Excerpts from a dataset
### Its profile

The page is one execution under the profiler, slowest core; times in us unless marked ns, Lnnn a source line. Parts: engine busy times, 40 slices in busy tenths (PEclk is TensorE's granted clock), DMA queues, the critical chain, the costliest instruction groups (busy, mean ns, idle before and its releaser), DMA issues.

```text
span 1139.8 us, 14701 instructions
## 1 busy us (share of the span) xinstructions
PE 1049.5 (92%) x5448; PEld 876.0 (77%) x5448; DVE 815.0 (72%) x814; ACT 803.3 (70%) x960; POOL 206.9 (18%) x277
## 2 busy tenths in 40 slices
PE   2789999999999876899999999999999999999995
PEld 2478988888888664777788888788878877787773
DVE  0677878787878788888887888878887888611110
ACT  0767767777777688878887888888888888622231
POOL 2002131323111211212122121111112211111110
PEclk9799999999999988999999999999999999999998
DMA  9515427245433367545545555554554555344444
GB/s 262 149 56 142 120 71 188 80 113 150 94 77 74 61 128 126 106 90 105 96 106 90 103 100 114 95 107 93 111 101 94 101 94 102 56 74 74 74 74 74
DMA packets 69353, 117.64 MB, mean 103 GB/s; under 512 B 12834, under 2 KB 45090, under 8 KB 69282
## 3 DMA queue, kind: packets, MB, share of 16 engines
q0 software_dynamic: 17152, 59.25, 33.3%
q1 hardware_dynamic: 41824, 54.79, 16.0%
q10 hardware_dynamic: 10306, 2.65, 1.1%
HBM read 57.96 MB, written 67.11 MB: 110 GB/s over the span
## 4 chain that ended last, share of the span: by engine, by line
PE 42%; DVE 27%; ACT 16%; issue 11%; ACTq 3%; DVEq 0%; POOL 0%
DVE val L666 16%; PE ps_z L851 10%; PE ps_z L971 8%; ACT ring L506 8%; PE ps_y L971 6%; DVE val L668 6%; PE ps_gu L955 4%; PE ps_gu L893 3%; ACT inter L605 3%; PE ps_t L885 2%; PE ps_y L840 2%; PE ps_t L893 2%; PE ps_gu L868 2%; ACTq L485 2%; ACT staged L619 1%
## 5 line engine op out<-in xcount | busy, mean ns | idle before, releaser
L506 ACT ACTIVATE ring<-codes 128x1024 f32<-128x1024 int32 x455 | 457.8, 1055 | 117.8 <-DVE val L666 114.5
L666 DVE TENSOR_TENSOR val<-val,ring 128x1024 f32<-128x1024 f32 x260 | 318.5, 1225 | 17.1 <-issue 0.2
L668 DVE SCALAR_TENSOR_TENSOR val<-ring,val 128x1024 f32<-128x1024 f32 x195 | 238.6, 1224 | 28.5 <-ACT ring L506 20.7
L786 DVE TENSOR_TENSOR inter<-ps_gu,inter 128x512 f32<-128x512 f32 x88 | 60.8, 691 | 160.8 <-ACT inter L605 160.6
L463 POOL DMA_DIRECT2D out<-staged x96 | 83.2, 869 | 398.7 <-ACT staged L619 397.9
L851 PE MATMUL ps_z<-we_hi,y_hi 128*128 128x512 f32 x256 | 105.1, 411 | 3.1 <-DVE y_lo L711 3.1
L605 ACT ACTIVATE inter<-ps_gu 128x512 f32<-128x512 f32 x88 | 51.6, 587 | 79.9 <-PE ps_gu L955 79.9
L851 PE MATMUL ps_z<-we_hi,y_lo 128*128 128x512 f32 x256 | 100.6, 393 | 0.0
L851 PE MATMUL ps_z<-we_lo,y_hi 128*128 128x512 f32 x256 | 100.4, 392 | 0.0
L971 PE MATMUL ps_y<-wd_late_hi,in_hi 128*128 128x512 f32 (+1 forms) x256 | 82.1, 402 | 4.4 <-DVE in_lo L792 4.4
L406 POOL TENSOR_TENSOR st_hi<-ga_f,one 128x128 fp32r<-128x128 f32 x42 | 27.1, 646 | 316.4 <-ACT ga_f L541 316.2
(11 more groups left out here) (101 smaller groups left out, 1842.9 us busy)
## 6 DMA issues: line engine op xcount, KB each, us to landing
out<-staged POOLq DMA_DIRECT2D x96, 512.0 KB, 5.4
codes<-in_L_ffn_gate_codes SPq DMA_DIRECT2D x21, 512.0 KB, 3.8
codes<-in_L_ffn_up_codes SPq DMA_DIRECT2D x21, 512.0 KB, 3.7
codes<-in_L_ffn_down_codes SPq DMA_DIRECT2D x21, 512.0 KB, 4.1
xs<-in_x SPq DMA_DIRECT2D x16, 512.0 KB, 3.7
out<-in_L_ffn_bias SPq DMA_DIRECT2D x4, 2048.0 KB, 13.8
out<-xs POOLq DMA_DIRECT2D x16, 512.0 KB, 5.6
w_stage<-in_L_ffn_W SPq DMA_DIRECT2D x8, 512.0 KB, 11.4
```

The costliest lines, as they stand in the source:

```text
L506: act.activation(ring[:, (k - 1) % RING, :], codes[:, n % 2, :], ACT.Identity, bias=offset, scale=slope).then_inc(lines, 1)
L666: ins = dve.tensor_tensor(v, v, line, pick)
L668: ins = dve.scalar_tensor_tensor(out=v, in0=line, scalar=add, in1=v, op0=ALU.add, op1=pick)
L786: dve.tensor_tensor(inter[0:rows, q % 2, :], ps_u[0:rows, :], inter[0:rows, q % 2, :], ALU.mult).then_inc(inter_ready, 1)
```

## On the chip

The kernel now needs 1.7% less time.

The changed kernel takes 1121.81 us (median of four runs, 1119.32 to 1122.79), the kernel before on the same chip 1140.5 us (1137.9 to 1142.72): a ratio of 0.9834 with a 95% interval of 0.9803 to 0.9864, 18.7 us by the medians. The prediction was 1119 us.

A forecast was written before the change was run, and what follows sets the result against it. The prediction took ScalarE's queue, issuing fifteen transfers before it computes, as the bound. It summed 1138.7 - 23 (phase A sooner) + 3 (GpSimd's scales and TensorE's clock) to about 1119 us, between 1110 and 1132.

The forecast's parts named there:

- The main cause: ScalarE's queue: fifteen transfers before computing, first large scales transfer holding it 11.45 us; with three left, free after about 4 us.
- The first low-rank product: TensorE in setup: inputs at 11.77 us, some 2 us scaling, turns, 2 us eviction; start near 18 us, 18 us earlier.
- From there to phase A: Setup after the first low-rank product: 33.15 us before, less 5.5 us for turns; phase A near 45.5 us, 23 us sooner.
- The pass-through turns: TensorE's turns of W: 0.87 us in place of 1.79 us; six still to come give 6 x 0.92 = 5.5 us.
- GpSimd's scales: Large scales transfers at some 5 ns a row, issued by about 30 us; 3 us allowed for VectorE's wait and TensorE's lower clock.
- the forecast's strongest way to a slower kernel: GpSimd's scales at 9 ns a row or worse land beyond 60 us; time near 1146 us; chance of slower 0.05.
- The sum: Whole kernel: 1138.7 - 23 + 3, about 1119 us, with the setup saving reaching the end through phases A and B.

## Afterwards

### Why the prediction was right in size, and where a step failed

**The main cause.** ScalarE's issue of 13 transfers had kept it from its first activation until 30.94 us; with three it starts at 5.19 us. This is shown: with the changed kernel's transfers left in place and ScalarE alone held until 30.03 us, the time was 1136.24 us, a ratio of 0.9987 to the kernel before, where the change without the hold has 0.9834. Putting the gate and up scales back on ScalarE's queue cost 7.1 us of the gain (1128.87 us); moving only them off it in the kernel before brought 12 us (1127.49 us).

(PROBLEM STATEMENT) Read through the entries and copy every line that includes "lines".

(REPLY TO THE TASK)
The costliest lines, as they stand in the source:
L506: act.activation(ring[:, (k - 1) % RING, :], codes[:, n % 2, :], ACT.Identity, bias=offset, scale=slope).then_inc(lines, 1)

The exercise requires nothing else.